[Dataset items]
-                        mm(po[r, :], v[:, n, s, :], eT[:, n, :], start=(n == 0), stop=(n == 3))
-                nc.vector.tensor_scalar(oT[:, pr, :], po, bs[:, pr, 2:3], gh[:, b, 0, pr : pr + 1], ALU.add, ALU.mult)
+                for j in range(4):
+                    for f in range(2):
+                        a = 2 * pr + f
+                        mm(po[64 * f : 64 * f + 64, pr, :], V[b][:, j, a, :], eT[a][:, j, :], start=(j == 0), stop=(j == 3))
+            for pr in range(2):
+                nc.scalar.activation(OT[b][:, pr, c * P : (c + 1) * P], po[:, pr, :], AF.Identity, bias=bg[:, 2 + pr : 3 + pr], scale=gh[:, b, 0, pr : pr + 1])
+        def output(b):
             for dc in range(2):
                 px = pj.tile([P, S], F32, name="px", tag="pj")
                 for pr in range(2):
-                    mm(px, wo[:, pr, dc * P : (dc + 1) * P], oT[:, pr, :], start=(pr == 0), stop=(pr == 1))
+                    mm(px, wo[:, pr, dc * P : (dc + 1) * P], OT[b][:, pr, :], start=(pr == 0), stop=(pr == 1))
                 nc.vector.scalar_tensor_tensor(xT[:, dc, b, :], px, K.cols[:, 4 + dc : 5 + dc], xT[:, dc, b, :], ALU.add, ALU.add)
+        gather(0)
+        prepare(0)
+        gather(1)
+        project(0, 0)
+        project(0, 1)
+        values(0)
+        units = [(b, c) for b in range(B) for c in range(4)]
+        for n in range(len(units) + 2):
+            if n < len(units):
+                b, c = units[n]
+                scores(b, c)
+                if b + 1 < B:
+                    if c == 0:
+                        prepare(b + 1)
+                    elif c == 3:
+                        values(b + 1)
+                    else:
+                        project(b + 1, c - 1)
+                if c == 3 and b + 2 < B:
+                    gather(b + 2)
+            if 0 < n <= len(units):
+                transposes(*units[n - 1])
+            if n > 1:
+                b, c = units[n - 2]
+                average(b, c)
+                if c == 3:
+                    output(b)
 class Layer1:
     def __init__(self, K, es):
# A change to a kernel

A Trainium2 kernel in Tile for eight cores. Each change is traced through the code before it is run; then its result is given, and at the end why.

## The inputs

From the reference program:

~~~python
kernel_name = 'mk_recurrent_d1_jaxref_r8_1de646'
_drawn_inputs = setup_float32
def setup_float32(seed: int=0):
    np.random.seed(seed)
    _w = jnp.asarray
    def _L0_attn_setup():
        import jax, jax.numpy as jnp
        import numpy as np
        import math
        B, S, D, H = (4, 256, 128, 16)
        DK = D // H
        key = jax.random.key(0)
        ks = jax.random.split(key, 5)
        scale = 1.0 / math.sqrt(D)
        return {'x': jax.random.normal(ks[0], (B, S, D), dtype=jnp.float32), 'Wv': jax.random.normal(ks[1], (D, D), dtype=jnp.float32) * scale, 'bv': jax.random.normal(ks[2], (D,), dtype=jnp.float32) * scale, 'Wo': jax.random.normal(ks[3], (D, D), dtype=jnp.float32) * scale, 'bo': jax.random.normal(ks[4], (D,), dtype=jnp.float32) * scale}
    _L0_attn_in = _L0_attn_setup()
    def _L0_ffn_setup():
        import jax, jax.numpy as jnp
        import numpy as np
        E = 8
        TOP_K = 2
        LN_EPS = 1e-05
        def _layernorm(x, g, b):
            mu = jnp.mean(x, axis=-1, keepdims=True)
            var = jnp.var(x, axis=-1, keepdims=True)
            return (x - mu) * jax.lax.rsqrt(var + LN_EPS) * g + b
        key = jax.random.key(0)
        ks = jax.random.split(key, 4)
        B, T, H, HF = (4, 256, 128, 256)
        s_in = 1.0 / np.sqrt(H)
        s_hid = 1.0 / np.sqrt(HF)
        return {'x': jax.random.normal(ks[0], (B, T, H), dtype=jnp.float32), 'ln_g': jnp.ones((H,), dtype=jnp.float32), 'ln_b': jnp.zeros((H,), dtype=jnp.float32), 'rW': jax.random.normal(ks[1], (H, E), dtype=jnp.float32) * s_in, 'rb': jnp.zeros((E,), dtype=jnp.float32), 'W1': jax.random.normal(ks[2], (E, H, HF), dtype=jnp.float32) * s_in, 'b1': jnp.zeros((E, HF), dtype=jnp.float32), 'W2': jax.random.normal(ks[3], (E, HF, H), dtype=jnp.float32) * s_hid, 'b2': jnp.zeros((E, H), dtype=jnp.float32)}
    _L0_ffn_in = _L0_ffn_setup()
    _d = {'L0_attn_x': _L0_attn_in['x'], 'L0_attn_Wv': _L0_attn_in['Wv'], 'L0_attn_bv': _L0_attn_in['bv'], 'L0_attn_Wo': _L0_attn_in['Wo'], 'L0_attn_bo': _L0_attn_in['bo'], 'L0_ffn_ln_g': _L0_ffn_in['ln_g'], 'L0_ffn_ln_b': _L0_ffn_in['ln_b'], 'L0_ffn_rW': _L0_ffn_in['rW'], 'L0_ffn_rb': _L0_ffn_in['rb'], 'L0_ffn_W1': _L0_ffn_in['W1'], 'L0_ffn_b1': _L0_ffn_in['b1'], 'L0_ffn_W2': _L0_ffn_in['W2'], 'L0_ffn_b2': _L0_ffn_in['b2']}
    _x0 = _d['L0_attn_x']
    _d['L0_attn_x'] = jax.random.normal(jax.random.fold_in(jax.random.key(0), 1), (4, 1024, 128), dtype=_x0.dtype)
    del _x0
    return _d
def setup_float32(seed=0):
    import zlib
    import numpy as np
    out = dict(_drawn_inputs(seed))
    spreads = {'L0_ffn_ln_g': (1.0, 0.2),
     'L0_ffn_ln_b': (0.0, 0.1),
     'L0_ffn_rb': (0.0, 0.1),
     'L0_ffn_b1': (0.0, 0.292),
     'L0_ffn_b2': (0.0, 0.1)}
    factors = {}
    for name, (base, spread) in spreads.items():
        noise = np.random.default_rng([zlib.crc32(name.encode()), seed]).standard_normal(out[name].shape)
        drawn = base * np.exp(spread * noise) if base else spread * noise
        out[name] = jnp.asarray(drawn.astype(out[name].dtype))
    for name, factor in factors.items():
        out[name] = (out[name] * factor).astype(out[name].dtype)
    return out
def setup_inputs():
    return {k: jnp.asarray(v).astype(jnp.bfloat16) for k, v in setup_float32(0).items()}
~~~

▶ **TASK ITEM**
Would you repeat all of the data above, word for word?

▶ **SOLUTION FOR THIS TASK**
-                        mm(po[r, :], v[:, n, s, :], eT[:, n, :], start=(n == 0), stop=(n == 3))
-                nc.vector.tensor_scalar(oT[:, pr, :], po, bs[:, pr, 2:3], gh[:, b, 0, pr : pr + 1], ALU.add, ALU.mult)
+                for j in range(4):
+                    for f in range(2):
+                        a = 2 * pr + f
+                        mm(po[64 * f : 64 * f + 64, pr, :], V[b][:, j, a, :], eT[a][:, j, :], start=(j == 0), stop=(j == 3))
+            for pr in range(2):
+                nc.scalar.activation(OT[b][:, pr, c * P : (c + 1) * P], po[:, pr, :], AF.Identity, bias=bg[:, 2 + pr : 3 + pr], scale=gh[:, b, 0, pr : pr + 1])
+        def output(b):
             for dc in range(2):
                 px = pj.tile([P, S], F32, name="px", tag="pj")
                 for pr in range(2):
-                    mm(px, wo[:, pr, dc * P : (dc + 1) * P], oT[:, pr, :], start=(pr == 0), stop=(pr == 1))
+                    mm(px, wo[:, pr, dc * P : (dc + 1) * P], OT[b][:, pr, :], start=(pr == 0), stop=(pr == 1))
                 nc.vector.scalar_tensor_tensor(xT[:, dc, b, :], px, K.cols[:, 4 + dc : 5 + dc], xT[:, dc, b, :], ALU.add, ALU.add)
+        gather(0)
+        prepare(0)
+        gather(1)
+        project(0, 0)
+        project(0, 1)
+        values(0)
+        units = [(b, c) for b in range(B) for c in range(4)]
+        for n in range(len(units) + 2):
+            if n < len(units):
+                b, c = units[n]
+                scores(b, c)
+                if b + 1 < B:
+                    if c == 0:
+                        prepare(b + 1)
+                    elif c == 3:
+                        values(b + 1)
+                    else:
+                        project(b + 1, c - 1)
+                if c == 3 and b + 2 < B:
+                    gather(b + 2)
+            if 0 < n <= len(units):
+                transposes(*units[n - 1])
+            if n > 1:
+                b, c = units[n - 2]
+                average(b, c)
+                if c == 3:
+                    output(b)
 class Layer1:
     def __init__(self, K, es):
# A change to a kernel

A Trainium2 kernel in Tile for eight cores. Each change is traced through the code before it is run; then its result is given, and at the end why.

## The inputs

From the reference program:

~~~python
kernel_name = 'mk_recurrent_d1_jaxref_r8_1de646'
_drawn_inputs = setup_float32
def setup_float32(seed: int=0):
    np.random.seed(seed)
    _w = jnp.asarray
    def _L0_attn_setup():
        import jax, jax.numpy as jnp
        import numpy as np
        import math
        B, S, D, H = (4, 256, 128, 16)
        DK = D // H
        key = jax.random.key(0)
        ks = jax.random.split(key, 5)
        scale = 1.0 / math.sqrt(D)
        return {'x': jax.random.normal(ks[0], (B, S, D), dtype=jnp.float32), 'Wv': jax.random.normal(ks[1], (D, D), dtype=jnp.float32) * scale, 'bv': jax.random.normal(ks[2], (D,), dtype=jnp.float32) * scale, 'Wo': jax.random.normal(ks[3], (D, D), dtype=jnp.float32) * scale, 'bo': jax.random.normal(ks[4], (D,), dtype=jnp.float32) * scale}
    _L0_attn_in = _L0_attn_setup()
    def _L0_ffn_setup():
        import jax, jax.numpy as jnp
        import numpy as np
        E = 8
        TOP_K = 2
        LN_EPS = 1e-05
        def _layernorm(x, g, b):
            mu = jnp.mean(x, axis=-1, keepdims=True)
            var = jnp.var(x, axis=-1, keepdims=True)
            return (x - mu) * jax.lax.rsqrt(var + LN_EPS) * g + b
        key = jax.random.key(0)
        ks = jax.random.split(key, 4)
        B, T, H, HF = (4, 256, 128, 256)
        s_in = 1.0 / np.sqrt(H)
        s_hid = 1.0 / np.sqrt(HF)
        return {'x': jax.random.normal(ks[0], (B, T, H), dtype=jnp.float32), 'ln_g': jnp.ones((H,), dtype=jnp.float32), 'ln_b': jnp.zeros((H,), dtype=jnp.float32), 'rW': jax.random.normal(ks[1], (H, E), dtype=jnp.float32) * s_in, 'rb': jnp.zeros((E,), dtype=jnp.float32), 'W1': jax.random.normal(ks[2], (E, H, HF), dtype=jnp.float32) * s_in, 'b1': jnp.zeros((E, HF), dtype=jnp.float32), 'W2': jax.random.normal(ks[3], (E, HF, H), dtype=jnp.float32) * s_hid, 'b2': jnp.zeros((E, H), dtype=jnp.float32)}
    _L0_ffn_in = _L0_ffn_setup()
    _d = {'L0_attn_x': _L0_attn_in['x'], 'L0_attn_Wv': _L0_attn_in['Wv'], 'L0_attn_bv': _L0_attn_in['bv'], 'L0_attn_Wo': _L0_attn_in['Wo'], 'L0_attn_bo': _L0_attn_in['bo'], 'L0_ffn_ln_g': _L0_ffn_in['ln_g'], 'L0_ffn_ln_b': _L0_ffn_in['ln_b'], 'L0_ffn_rW': _L0_ffn_in['rW'], 'L0_ffn_rb': _L0_ffn_in['rb'], 'L0_ffn_W1': _L0_ffn_in['W1'], 'L0_ffn_b1': _L0_ffn_in['b1'], 'L0_ffn_W2': _L0_ffn_in['W2'], 'L0_ffn_b2': _L0_ffn_in['b2']}
    _x0 = _d['L0_attn_x']
    _d['L0_attn_x'] = jax.random.normal(jax.random.fold_in(jax.random.key(0), 1), (4, 1024, 128), dtype=_x0.dtype)
    del _x0
    return _d
def setup_float32(seed=0):
    import zlib
    import numpy as np
    out = dict(_drawn_inputs(seed))
    spreads = {'L0_ffn_ln_g': (1.0, 0.2),
     'L0_ffn_ln_b': (0.0, 0.1),
     'L0_ffn_rb': (0.0, 0.1),
     'L0_ffn_b1': (0.0, 0.292),
     'L0_ffn_b2': (0.0, 0.1)}
    factors = {}
    for name, (base, spread) in spreads.items():
        noise = np.random.default_rng([zlib.crc32(name.encode()), seed]).standard_normal(out[name].shape)
        drawn = base * np.exp(spread * noise) if base else spread * noise
        out[name] = jnp.asarray(drawn.astype(out[name].dtype))
    for name, factor in factors.items():
        out[name] = (out[name] * factor).astype(out[name].dtype)
    return out
def setup_inputs():
    return {k: jnp.asarray(v).astype(jnp.bfloat16) for k, v in setup_float32(0).items()}
~~~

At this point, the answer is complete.